Both of these landscape artists were shown at the side show "Pulse" held in a large tent. "Pulse" was in the "Wynwood" district, where I also found "MOCA at Goldman Warehouse".

The taxidriver who drove me there considered it a bad neighborhood, with a poor, mainly African American population.  Arriving, I found the streets vacated and dominated by colorfully painted warehouses.

Art gentrifies neighborhoods and turns them into fertile ground for more condominiums.

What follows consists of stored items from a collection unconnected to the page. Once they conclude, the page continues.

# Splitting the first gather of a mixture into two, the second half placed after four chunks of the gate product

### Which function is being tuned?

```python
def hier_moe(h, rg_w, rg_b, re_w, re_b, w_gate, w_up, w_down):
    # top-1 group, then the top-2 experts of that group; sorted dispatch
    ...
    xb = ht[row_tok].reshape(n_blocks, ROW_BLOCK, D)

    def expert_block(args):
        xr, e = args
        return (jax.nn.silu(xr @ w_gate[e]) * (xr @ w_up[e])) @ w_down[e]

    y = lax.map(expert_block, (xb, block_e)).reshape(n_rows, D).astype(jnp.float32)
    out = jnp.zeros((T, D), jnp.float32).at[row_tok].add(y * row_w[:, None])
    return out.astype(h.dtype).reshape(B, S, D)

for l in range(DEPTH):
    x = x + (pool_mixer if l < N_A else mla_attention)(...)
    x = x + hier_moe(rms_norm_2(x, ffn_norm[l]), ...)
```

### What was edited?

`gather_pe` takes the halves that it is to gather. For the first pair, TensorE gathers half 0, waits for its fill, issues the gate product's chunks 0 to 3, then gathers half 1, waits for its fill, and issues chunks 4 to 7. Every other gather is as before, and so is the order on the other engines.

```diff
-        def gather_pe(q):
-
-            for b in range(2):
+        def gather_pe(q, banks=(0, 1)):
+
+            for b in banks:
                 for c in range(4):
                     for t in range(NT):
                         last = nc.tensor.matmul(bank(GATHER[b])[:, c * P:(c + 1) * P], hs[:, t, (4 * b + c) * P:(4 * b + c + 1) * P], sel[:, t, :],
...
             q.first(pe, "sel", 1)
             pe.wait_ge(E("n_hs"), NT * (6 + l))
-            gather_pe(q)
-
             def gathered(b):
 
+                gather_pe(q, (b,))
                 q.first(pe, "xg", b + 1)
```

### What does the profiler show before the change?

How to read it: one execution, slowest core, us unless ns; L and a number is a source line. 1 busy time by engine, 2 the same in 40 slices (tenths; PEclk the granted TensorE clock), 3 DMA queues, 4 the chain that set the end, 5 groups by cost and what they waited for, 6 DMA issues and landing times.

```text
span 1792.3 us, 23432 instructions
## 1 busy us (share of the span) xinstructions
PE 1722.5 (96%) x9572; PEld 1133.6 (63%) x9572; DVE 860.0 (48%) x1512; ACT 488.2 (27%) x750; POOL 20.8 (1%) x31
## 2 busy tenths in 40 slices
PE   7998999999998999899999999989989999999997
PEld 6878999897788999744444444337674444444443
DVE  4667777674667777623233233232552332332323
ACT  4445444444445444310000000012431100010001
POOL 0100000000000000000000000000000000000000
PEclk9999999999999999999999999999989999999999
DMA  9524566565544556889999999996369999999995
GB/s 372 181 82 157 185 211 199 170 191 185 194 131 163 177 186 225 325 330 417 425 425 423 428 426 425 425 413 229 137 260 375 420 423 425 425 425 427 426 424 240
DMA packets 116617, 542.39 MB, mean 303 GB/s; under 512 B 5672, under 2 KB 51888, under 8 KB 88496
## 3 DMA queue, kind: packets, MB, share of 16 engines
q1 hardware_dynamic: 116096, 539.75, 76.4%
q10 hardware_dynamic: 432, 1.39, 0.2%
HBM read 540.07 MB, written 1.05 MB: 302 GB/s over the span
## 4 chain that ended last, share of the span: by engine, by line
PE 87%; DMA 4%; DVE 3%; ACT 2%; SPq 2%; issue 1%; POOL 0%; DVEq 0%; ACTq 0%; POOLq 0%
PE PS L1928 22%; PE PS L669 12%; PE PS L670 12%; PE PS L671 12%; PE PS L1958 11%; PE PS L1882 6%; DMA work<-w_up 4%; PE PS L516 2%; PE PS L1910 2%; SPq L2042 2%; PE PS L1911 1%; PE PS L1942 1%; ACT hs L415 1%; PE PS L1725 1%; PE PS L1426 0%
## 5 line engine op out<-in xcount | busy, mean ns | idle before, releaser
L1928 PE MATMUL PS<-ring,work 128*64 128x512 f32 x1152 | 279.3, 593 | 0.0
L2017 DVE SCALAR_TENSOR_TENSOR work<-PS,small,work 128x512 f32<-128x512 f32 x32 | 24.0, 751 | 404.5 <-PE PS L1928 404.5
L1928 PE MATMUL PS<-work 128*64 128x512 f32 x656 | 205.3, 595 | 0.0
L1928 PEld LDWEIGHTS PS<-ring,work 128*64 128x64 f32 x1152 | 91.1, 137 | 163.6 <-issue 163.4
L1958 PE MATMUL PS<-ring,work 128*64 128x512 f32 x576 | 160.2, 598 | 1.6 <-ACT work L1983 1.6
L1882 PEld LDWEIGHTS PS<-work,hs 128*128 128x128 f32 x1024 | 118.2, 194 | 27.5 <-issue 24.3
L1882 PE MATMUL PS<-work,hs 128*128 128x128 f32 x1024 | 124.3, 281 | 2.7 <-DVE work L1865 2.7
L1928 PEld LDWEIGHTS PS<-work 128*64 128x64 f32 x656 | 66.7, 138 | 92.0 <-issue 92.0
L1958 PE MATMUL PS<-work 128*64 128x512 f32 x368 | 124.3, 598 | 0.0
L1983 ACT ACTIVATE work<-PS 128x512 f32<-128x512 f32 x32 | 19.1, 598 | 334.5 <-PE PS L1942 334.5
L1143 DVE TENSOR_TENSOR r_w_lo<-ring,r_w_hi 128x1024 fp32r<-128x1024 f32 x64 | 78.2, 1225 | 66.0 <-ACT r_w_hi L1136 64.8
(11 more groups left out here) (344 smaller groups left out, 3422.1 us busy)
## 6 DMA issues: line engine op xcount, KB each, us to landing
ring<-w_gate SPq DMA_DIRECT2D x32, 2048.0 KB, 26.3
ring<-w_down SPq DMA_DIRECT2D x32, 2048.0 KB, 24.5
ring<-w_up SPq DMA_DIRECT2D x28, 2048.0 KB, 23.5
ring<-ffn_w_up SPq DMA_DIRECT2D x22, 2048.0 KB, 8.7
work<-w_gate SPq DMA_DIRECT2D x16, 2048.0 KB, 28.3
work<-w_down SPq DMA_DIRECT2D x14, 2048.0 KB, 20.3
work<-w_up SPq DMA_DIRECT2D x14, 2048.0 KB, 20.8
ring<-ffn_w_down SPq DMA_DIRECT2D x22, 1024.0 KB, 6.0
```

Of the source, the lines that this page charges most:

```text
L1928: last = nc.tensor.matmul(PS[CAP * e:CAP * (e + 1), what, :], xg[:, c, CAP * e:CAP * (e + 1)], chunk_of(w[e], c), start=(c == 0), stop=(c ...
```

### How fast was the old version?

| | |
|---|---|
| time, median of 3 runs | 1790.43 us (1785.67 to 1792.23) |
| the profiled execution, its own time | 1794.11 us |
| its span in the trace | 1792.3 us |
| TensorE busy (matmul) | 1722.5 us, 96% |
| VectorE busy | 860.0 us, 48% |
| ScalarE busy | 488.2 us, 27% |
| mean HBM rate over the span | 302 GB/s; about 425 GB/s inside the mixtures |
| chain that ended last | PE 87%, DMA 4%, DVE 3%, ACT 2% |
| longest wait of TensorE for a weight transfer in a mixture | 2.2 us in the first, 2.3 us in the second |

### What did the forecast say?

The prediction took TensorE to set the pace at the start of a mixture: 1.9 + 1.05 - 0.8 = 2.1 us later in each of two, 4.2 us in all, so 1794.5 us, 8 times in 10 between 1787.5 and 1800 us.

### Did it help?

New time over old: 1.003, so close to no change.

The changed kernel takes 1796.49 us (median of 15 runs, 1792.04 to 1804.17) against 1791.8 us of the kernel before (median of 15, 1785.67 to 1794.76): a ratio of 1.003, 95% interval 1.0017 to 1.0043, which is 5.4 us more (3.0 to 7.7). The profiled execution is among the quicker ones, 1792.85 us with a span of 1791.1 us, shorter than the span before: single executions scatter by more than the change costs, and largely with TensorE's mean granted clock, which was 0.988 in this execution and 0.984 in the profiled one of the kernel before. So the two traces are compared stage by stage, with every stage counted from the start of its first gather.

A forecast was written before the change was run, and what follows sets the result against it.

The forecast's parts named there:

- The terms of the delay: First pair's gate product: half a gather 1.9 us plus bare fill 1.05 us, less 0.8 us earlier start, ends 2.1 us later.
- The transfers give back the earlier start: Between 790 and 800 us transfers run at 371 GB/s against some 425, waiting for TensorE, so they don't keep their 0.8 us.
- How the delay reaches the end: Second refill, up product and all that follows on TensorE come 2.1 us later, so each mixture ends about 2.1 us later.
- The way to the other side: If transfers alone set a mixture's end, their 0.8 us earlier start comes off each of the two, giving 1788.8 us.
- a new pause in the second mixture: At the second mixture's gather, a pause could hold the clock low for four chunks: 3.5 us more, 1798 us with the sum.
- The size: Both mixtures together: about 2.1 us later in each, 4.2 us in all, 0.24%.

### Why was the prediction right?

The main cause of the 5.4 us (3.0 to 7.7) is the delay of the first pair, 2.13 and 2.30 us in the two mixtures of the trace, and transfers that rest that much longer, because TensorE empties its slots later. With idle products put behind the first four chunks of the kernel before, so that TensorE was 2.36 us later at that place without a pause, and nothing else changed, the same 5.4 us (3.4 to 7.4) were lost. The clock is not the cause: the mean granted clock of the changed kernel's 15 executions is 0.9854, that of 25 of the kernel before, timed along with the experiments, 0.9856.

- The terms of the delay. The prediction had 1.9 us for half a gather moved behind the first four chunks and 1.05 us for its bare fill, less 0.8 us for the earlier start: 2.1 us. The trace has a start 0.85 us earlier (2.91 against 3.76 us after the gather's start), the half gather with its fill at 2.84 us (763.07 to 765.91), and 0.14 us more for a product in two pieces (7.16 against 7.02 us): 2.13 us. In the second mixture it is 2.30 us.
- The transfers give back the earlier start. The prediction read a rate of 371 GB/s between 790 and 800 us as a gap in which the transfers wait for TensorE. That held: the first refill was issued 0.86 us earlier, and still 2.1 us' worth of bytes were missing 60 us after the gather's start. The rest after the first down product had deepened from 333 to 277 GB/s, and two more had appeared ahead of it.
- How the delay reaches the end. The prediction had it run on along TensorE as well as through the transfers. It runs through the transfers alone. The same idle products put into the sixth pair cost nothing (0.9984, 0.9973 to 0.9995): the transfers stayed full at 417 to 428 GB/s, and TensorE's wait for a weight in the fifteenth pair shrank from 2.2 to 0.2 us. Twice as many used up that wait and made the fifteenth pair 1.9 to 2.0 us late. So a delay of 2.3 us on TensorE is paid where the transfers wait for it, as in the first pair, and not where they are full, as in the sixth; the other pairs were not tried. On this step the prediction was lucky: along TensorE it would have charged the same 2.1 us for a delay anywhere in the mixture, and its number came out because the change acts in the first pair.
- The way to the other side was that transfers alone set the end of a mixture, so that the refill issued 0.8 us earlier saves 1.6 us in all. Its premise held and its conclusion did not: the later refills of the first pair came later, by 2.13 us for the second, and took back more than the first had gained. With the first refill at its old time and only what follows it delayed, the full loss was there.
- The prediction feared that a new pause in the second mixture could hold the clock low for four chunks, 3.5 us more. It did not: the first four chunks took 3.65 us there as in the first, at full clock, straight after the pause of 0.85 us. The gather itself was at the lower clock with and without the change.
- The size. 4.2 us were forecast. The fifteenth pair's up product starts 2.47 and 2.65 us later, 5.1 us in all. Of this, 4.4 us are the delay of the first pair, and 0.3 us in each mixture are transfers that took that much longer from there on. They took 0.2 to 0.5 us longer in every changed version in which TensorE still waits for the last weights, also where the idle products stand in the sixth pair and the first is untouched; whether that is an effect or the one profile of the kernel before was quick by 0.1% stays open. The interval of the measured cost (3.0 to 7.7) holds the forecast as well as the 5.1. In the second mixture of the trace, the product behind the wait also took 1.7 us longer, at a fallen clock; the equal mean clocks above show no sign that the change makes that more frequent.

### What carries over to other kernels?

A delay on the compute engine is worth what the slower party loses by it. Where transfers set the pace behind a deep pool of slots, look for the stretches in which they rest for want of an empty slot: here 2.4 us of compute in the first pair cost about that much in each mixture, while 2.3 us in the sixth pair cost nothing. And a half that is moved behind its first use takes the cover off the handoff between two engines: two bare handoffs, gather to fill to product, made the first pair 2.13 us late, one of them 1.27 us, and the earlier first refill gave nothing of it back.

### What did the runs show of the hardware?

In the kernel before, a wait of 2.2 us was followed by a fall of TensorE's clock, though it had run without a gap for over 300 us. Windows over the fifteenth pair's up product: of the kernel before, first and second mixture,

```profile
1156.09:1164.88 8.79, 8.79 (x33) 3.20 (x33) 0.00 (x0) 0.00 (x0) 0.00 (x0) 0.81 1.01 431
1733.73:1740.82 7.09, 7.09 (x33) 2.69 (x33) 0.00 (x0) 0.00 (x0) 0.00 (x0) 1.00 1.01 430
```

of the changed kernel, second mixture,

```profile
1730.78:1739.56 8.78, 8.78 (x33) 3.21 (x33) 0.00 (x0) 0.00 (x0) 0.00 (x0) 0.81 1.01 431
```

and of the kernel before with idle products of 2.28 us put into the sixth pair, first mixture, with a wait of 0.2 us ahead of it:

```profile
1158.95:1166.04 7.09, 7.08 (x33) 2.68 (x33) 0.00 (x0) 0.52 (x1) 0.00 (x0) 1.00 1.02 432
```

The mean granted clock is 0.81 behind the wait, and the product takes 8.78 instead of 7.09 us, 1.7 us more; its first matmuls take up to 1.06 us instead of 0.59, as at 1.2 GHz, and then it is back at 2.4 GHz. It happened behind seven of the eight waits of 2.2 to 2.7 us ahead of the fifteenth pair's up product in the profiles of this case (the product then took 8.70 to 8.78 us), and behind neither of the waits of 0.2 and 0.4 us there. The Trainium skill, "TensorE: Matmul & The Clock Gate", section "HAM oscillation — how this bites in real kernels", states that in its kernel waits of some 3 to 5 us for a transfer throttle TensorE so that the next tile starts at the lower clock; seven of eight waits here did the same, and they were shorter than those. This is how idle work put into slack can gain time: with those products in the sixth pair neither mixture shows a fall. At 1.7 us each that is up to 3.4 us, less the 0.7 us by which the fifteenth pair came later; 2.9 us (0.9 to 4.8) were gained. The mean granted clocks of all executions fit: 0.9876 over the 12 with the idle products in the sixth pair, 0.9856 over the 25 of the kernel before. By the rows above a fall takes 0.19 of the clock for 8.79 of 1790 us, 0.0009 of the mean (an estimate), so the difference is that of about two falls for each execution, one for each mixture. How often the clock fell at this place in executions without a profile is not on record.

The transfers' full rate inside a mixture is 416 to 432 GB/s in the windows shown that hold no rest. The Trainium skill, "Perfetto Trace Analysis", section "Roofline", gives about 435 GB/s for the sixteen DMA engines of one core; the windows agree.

I came to see the show "Artificial Light" at "MOCA".  I approached the warehouse turned museum hesitatingly, I was the only person on the street and buildings looked closed on Sunday morning, the last day of the fair.

Soon I found myself in spacious rooms, filled with light sculptures, cool and liberating, even though the content of some sculptures was critical, I did not feel weighted down. Light is an ephemeral medium.

I especially liked Spencer Finch's plastic gels over fluorescent tubes. The colors are soft and arranged in stripes.  The artist used readings of a color meter from light he measured in the Catskill Mountains. -- Thereby referring to the Hudson River School,  the famous group of American painters, who stood at the crib of American Art and created the  myth of the untouched wilderness.

"Empires spin off amazing stuff in their last hours" , said Jerry Saltz, an art critique for "Village Voice" at a talk in the "Art Salon".  I agree.

* * * * *

Painting by Marianne A. Kinzer

Currently, Marianne A. Kinzer is in "The Spiritual in Nature" Group Show among the following artists in Illinois:  Bruce MacMartin, Anna Poplawska, Lidia Rozmus, Julia O'Malley, Roberta Miles, Anthony Shafton, Theopholous Michaux, Marge Roche, Jeff McNear. -Until May 7, 2007.

Marianne's paintings of the Illinois Wetlands Restoration project, incorporate the American Lotus, as one of the major spiritual symbols.  Coming out of the Buddhist and Hindu traditions, the lotus flower, which is incredibly beautiful but grows in mud and swamp, is said to symbolize spiritual wisdom growing out of the slime of earthly ignorance.  With the restoration of its natural habitat, the American Lotus, which had not been seen in Illinois for over seventy years, once more bloomed.  For Marianne, the American Lotus is a symbol of hope that humans will acquire the spiritual wisdom necessary to live at peace with nature.